Tolerating between-homes dependency. The second way in which pain is resolved starts in the systemic adjustments that require the help of other families, and specifically the provider family. Many relatives help recycler families, which are constantly adjusting their support systems according to their limitations. Also, this is shown by the relative statistics of land-tenure that compares Lima and the population here addressed. By normalizing this help, families become co-dependent.

Helping is a social imperative among recyclers. Between-family help allows to survive in times of need. This help can involve sharing knowledge to work, work burdens, money, a place to live and even security. Recycler families can receive help from parents and at the same time from other family-members.
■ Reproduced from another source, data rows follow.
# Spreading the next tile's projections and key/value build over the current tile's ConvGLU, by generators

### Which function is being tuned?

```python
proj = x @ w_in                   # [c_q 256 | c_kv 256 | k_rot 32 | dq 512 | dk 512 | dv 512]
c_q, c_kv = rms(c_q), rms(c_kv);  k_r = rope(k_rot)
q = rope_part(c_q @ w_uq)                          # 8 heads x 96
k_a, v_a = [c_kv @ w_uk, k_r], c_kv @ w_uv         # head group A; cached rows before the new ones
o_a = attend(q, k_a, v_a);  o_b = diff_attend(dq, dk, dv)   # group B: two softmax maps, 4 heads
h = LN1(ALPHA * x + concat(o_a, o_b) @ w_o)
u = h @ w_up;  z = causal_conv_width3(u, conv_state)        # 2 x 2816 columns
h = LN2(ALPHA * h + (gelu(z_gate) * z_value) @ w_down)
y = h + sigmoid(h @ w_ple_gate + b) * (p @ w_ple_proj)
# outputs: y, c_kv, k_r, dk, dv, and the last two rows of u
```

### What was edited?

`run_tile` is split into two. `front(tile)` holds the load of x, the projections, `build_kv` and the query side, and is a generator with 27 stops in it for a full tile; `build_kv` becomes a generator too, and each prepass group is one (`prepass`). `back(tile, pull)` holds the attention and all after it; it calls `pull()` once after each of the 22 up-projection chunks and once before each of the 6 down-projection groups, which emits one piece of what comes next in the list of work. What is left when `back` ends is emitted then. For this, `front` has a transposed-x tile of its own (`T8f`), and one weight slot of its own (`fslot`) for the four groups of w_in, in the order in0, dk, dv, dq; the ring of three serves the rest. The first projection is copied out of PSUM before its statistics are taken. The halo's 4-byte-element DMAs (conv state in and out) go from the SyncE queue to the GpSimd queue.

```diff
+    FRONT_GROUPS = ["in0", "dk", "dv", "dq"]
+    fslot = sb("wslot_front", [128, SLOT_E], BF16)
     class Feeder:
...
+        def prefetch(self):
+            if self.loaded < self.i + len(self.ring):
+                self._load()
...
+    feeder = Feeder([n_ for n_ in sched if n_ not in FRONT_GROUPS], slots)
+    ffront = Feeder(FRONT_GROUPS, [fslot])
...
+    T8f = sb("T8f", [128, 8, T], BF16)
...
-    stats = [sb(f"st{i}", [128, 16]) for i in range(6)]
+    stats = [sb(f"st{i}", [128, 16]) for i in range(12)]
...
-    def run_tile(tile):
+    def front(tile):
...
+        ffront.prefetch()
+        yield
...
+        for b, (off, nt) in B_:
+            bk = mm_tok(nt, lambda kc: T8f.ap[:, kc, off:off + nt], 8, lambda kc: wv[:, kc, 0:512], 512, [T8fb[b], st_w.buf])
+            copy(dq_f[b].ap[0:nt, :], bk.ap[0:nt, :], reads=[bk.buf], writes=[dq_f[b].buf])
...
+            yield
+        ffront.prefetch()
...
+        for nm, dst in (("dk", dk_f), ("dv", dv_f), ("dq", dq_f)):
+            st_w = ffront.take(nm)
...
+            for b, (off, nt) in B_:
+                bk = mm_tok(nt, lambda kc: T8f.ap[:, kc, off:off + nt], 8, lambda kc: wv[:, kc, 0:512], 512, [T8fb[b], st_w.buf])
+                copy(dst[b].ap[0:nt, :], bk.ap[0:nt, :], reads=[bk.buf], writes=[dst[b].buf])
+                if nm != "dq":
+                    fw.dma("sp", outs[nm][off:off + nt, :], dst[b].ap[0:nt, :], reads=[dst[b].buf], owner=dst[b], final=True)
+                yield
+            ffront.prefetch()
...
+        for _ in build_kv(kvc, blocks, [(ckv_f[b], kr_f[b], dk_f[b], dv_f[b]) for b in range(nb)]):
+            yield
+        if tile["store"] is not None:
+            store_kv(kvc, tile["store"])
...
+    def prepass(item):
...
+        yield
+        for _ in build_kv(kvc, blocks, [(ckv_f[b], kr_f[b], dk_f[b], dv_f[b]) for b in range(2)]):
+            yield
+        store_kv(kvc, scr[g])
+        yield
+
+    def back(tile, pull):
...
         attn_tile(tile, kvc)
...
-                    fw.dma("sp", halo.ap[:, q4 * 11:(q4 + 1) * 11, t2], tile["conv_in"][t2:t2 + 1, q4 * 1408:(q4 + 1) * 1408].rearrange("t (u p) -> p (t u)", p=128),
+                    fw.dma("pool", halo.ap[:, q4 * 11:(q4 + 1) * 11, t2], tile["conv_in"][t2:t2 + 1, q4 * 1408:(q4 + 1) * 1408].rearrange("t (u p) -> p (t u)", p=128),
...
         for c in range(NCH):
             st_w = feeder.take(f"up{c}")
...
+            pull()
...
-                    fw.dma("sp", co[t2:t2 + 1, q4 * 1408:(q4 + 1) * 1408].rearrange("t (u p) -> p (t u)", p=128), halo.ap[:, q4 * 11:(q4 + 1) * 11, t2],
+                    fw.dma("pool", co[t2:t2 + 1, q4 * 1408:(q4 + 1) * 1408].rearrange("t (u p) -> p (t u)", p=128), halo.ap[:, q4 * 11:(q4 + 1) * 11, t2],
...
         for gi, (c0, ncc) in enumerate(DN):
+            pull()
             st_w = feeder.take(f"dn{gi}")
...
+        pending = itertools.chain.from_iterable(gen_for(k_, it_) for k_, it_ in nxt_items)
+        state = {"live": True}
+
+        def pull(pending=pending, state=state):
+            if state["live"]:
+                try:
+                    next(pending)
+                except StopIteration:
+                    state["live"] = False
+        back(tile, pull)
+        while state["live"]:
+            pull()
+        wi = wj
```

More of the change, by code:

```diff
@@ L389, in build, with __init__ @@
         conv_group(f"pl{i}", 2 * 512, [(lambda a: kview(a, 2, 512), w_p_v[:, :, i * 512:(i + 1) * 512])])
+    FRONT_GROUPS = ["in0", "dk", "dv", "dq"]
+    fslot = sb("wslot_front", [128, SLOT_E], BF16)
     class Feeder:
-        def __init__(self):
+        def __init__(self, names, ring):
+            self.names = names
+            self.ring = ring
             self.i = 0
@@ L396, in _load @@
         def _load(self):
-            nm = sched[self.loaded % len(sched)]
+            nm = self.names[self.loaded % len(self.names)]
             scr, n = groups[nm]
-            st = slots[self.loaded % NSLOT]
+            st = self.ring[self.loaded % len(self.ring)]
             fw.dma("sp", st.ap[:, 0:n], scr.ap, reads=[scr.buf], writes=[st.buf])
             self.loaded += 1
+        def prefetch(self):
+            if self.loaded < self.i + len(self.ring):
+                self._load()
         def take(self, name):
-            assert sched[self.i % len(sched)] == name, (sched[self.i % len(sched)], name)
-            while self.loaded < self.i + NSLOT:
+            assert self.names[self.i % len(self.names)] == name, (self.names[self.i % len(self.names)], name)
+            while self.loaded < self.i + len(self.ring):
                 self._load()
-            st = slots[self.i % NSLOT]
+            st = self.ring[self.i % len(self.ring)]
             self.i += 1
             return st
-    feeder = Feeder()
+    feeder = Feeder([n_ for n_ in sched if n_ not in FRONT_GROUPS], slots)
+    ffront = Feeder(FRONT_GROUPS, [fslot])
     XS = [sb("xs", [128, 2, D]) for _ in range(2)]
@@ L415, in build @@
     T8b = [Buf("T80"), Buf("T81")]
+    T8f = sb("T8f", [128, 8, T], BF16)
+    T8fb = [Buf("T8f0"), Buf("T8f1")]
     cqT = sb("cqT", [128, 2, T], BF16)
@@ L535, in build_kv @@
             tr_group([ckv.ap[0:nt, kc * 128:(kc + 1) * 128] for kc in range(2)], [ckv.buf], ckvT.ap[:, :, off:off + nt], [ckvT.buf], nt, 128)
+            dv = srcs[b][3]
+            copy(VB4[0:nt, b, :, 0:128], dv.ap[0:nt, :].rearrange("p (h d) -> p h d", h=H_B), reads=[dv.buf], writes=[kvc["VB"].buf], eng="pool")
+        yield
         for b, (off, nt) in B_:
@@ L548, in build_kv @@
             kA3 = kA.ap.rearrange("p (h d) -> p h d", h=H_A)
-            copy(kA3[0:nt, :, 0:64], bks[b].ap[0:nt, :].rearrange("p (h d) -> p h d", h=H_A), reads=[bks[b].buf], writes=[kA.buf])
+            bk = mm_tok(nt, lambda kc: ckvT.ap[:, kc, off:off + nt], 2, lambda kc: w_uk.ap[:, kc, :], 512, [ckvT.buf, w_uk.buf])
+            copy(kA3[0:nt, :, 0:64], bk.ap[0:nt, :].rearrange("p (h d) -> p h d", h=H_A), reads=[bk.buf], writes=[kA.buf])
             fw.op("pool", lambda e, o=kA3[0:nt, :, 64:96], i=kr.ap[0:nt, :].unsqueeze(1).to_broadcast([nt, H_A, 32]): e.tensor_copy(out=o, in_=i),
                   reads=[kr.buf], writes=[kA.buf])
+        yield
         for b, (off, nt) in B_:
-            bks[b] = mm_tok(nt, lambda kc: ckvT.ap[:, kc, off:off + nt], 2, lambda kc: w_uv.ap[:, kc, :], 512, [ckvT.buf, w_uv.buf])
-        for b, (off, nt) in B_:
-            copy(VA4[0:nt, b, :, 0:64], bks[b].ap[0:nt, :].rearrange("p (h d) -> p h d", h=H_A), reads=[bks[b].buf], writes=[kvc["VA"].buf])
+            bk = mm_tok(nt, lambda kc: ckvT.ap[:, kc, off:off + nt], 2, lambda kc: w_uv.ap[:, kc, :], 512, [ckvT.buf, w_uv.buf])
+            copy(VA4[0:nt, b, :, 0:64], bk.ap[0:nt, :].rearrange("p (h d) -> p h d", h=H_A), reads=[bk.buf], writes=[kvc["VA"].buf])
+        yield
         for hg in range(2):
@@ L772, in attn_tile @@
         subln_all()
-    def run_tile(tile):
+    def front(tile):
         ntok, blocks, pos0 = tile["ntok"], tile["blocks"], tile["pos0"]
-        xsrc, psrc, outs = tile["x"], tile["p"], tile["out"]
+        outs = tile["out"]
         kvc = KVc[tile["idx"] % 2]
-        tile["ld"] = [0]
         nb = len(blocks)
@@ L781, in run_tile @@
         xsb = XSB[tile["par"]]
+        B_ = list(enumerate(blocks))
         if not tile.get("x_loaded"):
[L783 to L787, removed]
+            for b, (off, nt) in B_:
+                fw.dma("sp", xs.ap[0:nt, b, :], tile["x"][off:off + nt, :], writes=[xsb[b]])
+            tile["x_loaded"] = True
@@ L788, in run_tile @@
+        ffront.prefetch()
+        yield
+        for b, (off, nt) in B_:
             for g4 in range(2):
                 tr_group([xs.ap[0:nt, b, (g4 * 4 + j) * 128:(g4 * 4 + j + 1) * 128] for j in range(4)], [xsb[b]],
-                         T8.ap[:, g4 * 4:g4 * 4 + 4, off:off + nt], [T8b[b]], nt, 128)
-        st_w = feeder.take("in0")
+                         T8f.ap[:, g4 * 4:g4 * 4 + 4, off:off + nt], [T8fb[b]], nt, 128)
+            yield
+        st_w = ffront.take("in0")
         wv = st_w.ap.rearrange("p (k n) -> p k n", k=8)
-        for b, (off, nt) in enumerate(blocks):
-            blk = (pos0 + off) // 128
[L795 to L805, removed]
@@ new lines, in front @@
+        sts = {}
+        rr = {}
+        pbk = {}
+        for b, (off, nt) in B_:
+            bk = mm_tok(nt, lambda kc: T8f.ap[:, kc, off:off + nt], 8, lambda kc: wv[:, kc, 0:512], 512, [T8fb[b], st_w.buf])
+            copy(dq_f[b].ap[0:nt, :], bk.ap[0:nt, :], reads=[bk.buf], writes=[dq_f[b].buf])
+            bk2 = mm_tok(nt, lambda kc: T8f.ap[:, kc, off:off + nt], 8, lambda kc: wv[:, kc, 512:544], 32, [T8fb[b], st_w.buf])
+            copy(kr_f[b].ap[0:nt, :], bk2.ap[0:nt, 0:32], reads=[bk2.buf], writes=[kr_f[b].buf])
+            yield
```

On the contrary, extreme isolated cases are seen as deserving unconditional community help.

Because I take care [of my sick] husband, I can’t go anywhere now. Sometimes my son brings me left over junk for me, and with that I put together some money for the month. That added to what the neighbors give to me. And sometimes I also go out and I use whatever I get to earn something, even . . . [my two sons] died recently, and my other son works but he gives me anything at all.

This particular case contrasts with recyclers who get help from their parents. This kind can be more or less conflictive depending on the helper family power. On the one hand, there is disciplinary dependency. In particular, renting a room demands multiple-family cohabiting. Conflicts originate in not paying the rent, comparison of rights or life-styles, and other mutual complaints that appear with time. On the other hand, cooperative dependency is characterized by flexible parents, and doesn’t generate suffering. Compare these two examples:

There are a lot of trouble with the brother of my husband. He had told Juan to build a second floor for the house, and three weeks ago he came here. They started arguing . . .  Meanwhile, my daughters were watching TV in the first floor. . . . They almost hit each other. My daughters came out crying, telling them to stop.

Sometimes my daughters don’t have an even job . . . in the firm they work at   . . . . So, their work last a short time, sometimes days, or two weeks. . . .  In those moments I have to give them a hand.

Tolerating between-homes dependency is also a role differentiated pattern. Providers are used to receive help from their parents. This help is usually related to stability: provider men give away bikes, work options and spaces to other providers (“my dad gave me this bike,” “this little room his dad gave to us”). Compared to them, carers usually receive sporadic help due to pregnancies, sickness, or having no other options for help, as shown by direct support for doing tasks, loans, and sharing work knowledge (from the woman cited previously: “my mother-in-law, she tells me ‘Doris this is coated paper’ or ‘this is plastic’”). Also, they seem not to ask for help to their parents as providers do.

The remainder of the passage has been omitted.